Caminando, por instinto, como barca al fin, llegaré y me haré un café, si
todavía queda...
- III -
El día en el que papá perdió el trabajo yo estaba
en la escuela. La maestra nos había pedido que escribiéramos una historia
cualquiera, cosa difícil. Pero yo me acordé de mi abuela, sabia mujer, la cual decía
que para escribir algo bastaba solamente tener una pluma en la mano. Y escribí la
historia de unos remos, descubiertos en la playa donde siempre íbamos de vacaciones.

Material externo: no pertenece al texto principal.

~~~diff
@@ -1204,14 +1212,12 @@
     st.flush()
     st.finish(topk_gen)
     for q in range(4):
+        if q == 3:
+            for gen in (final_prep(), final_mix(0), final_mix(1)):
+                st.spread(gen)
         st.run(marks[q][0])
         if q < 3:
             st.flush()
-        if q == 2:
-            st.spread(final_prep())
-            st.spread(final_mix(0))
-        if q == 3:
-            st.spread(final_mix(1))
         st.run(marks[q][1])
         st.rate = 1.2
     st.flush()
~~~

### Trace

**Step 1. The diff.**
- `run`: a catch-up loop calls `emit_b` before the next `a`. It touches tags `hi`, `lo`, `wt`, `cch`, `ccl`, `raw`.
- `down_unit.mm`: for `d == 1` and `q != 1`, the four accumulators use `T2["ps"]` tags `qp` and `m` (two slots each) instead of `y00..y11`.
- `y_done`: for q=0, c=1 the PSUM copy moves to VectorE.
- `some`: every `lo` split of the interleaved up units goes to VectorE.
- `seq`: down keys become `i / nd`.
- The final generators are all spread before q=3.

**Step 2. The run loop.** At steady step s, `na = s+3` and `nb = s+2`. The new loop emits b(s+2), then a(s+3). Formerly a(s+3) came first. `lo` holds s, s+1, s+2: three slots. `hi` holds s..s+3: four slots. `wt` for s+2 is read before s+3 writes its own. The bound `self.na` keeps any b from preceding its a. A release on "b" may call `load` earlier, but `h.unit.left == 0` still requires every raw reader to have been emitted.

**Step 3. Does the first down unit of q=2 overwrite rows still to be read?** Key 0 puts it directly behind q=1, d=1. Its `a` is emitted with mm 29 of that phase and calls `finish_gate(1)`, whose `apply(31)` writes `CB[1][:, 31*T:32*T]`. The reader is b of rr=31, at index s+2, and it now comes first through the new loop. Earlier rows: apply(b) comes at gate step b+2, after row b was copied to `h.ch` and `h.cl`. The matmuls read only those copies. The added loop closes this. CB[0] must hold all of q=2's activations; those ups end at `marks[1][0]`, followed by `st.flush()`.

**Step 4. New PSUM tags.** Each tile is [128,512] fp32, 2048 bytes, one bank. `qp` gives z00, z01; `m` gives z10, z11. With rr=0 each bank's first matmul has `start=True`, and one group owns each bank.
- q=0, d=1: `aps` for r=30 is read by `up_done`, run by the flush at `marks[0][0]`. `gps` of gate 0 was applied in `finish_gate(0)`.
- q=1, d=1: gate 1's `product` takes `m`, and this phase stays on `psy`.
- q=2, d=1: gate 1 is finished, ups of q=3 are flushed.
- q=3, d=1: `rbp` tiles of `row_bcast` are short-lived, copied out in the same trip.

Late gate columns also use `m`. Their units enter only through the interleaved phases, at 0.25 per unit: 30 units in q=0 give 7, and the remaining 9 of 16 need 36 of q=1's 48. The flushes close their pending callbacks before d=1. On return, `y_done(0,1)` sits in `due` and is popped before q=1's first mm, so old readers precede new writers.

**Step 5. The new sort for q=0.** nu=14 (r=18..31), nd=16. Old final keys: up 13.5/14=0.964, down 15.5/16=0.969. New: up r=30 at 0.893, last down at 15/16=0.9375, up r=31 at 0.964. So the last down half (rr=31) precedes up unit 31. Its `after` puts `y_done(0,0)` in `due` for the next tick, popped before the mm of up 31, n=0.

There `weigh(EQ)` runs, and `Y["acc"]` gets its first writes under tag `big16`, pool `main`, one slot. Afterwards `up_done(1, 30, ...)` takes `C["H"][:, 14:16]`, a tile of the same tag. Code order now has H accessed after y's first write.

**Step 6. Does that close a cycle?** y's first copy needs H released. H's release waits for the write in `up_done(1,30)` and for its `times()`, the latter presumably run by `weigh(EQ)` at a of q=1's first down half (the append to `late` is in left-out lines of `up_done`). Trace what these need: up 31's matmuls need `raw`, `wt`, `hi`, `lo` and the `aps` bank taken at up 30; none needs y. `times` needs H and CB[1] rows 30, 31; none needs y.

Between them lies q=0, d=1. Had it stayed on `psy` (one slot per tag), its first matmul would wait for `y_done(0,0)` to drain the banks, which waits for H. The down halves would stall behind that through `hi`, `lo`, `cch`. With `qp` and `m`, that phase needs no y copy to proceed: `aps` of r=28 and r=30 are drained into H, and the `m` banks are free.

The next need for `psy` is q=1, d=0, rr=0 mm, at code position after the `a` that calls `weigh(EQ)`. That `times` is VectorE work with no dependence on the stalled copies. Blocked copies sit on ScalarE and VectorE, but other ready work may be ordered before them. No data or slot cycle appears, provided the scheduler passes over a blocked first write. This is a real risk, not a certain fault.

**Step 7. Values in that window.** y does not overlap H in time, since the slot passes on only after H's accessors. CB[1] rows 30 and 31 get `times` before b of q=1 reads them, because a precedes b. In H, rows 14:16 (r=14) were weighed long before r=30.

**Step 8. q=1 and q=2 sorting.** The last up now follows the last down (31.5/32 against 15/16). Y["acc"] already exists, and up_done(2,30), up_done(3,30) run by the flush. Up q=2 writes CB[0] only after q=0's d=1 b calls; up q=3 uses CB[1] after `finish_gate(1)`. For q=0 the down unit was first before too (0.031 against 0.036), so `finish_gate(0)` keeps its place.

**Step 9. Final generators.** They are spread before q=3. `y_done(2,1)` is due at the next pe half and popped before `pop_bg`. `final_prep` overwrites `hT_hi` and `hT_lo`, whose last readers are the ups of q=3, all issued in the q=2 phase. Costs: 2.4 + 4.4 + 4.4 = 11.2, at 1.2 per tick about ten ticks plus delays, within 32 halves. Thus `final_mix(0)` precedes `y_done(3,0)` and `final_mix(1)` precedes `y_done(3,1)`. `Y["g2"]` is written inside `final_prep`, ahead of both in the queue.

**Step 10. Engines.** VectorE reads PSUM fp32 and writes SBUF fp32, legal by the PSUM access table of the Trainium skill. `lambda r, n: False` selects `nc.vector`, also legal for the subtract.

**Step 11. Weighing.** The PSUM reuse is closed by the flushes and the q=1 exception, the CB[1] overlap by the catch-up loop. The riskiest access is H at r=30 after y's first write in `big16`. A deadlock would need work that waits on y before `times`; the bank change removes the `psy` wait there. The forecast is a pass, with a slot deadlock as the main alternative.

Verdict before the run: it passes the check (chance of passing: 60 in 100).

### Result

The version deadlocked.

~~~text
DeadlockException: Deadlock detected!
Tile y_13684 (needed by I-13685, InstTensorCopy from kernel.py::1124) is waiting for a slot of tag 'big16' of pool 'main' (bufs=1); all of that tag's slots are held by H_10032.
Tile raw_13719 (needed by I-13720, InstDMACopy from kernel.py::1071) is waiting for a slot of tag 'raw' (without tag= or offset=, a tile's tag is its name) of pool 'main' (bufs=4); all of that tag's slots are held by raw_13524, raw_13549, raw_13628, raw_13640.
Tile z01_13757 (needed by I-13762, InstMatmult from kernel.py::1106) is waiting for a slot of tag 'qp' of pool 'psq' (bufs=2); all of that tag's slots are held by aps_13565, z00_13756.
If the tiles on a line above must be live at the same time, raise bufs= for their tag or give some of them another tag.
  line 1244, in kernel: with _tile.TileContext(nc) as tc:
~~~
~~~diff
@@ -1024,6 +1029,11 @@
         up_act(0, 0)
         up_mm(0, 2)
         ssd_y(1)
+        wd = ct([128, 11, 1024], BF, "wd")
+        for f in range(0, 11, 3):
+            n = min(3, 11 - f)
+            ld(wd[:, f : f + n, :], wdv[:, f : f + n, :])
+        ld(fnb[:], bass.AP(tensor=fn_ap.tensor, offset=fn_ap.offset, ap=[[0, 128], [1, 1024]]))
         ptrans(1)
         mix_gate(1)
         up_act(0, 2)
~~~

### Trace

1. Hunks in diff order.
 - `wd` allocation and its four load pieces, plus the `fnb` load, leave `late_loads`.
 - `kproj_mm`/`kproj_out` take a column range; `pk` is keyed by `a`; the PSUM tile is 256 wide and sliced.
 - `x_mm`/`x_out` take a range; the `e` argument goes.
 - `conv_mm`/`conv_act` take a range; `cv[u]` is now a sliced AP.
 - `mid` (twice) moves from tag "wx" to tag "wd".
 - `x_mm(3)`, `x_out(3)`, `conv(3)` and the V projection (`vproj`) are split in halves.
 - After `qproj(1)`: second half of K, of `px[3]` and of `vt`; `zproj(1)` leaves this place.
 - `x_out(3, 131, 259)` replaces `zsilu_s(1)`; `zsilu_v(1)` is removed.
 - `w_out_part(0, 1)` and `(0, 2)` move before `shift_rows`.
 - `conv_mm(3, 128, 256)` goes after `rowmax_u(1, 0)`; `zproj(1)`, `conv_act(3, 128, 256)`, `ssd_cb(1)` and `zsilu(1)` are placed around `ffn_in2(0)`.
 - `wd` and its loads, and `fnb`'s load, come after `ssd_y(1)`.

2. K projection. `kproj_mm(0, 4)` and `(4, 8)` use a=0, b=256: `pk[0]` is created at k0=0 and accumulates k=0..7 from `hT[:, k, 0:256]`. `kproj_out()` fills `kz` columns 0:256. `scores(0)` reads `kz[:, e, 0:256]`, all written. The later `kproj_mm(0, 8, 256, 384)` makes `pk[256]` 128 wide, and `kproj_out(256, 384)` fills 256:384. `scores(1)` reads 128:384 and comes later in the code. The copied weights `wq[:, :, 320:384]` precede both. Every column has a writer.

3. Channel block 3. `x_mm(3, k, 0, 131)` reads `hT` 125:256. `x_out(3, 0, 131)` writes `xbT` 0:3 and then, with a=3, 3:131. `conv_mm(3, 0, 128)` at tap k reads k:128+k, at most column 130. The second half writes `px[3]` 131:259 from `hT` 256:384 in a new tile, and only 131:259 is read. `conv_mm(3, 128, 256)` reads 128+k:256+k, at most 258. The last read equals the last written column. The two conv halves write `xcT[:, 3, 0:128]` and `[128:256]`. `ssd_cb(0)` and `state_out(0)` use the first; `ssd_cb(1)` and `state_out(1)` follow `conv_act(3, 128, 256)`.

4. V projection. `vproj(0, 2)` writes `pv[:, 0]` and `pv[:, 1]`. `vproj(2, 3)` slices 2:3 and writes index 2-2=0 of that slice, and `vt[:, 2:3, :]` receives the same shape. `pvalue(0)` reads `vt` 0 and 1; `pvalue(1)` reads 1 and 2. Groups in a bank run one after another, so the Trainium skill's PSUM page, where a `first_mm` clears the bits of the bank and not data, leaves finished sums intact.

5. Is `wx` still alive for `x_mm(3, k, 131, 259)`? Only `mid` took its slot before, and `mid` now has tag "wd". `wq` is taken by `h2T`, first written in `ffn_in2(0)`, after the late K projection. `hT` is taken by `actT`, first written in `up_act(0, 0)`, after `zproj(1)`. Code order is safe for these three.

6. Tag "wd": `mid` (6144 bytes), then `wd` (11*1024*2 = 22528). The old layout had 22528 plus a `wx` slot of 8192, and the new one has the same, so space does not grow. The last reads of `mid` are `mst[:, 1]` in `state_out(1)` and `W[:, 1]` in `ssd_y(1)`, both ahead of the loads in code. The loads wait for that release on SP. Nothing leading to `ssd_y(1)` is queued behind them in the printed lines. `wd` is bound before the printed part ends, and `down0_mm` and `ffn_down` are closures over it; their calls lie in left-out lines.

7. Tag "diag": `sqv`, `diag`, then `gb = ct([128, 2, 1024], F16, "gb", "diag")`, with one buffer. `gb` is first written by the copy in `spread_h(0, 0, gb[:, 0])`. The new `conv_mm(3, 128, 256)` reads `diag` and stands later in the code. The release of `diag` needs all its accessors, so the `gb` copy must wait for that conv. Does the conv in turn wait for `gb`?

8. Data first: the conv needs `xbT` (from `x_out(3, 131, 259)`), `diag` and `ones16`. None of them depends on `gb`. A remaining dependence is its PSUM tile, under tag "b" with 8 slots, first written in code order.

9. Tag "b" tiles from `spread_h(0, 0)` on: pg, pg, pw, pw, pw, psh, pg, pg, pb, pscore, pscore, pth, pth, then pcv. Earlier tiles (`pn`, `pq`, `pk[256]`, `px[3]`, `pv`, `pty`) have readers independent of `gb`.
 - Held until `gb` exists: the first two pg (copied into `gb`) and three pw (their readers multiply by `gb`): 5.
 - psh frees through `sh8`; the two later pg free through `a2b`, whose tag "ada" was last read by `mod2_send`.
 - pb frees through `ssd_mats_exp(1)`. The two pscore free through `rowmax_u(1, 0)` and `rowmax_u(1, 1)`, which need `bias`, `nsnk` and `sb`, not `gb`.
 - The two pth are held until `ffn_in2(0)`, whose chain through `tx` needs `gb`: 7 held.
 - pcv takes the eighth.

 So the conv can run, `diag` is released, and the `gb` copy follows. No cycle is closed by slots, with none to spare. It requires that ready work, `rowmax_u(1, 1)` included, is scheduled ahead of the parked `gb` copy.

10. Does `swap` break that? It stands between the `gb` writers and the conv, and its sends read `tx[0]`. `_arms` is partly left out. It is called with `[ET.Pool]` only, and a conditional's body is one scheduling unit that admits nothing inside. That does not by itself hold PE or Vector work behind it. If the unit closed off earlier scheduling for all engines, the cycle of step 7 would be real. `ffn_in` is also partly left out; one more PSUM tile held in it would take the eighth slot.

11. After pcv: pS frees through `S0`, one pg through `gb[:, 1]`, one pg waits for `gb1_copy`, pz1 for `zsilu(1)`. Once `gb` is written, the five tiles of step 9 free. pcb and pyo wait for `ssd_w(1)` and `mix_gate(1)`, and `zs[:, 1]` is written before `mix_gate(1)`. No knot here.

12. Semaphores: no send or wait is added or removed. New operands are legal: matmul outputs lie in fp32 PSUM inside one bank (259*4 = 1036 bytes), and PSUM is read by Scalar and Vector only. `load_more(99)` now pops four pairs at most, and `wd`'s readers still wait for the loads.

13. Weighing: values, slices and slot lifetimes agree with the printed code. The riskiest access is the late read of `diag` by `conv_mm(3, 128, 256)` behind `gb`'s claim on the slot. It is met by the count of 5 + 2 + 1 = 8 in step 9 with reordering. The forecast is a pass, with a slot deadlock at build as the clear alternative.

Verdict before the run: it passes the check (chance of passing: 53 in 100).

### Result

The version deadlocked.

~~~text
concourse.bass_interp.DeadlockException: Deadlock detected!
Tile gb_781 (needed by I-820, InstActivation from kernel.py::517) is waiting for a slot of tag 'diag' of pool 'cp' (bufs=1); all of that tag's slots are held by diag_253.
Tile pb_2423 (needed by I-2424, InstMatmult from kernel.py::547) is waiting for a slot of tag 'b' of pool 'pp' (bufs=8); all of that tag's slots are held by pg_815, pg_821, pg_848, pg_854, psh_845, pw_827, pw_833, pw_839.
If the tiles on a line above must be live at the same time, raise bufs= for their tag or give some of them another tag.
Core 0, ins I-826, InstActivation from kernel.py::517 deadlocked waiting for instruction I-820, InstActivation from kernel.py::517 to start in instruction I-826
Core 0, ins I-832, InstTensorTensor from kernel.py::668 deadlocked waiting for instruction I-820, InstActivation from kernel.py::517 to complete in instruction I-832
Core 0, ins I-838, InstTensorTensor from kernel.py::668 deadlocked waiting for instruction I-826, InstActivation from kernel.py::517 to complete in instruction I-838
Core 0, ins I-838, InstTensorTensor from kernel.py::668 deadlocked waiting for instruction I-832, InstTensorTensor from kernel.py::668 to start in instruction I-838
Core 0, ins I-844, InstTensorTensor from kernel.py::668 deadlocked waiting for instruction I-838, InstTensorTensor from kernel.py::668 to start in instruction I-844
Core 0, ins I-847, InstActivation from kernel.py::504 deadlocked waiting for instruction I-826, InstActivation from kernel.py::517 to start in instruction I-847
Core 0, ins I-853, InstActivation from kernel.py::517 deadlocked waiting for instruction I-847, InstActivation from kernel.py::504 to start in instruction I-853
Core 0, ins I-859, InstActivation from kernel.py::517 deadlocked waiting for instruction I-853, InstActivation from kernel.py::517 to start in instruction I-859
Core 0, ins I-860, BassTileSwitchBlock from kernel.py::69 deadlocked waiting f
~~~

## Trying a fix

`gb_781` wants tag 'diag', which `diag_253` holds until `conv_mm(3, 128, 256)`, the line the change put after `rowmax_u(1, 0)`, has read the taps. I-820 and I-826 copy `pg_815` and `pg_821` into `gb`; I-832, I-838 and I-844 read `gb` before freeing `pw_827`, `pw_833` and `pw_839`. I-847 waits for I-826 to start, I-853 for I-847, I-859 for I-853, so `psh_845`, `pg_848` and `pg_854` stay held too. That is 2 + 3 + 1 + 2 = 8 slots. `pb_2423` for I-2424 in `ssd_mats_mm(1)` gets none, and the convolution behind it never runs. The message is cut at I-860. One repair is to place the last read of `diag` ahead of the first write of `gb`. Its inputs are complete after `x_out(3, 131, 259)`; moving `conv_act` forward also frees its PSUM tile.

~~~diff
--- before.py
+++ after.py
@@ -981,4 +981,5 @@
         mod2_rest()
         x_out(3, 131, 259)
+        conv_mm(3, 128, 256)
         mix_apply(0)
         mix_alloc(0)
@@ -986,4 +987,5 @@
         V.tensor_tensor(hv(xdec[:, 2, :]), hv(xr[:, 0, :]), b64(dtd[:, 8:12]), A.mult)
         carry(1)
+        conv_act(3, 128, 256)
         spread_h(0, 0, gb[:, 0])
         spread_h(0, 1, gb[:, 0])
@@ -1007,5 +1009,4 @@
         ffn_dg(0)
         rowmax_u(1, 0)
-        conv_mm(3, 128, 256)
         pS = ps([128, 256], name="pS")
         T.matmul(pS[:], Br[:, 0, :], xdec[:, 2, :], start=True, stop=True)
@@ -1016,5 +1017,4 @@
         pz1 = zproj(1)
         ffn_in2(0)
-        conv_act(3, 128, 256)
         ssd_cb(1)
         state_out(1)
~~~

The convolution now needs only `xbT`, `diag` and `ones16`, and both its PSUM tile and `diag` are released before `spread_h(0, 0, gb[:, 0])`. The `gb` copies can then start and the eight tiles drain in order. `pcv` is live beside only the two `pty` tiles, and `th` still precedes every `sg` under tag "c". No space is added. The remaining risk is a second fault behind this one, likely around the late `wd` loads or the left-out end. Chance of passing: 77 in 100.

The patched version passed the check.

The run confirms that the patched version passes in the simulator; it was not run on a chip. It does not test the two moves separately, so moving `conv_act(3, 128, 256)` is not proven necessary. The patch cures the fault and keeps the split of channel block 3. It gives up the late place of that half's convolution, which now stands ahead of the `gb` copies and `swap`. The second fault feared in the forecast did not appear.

Abandonados en la arena, como dos brazos abiertos, me esperaban. Yo no sabía
remar. Tenía no más de diez años y era flaquita como un güin. Sabía, sin
embargo, que con nuestros brazos amamos y hacemos señales; los policías del
tránsito, por ejemplo. Fue entonces que inventé que aquellos remos eran mis
brazos. Y que me servían para volar, porque remar era demasiado duro para mí. Y
en mi fantasía de diez años tomé los remos y abrí las alas. Y volé y llegué al
sol, como ese tal Ícaro de la mitología. La diferencia entre mi historia de
remos y aquella del hijo de Dédalo estaba en que yo, al final, tocaba el sol
con mis brazos sin quemarme. Linda composición; obtuve un premio y todo. Mi
padre regresó a su trabajo una semana después, de la misma forma en que la vieja
barca regresó a su orilla. Porque desde el islote, el barlovento la llevó de
nuevo a casa. Y yo, ¡qué decir!... Llegué a tocar el sol sin quemarme los
brazos. Al parecer, el hombre nació para remar, como decía mi abuela. Es un
ejercicio muy fatigoso, pero la condición del instinto lo impone. La vida
también lo impone. Eso lo aprendí cuando ese mismo día, al volver de la
escuela, encontré una paloma en mi ventana.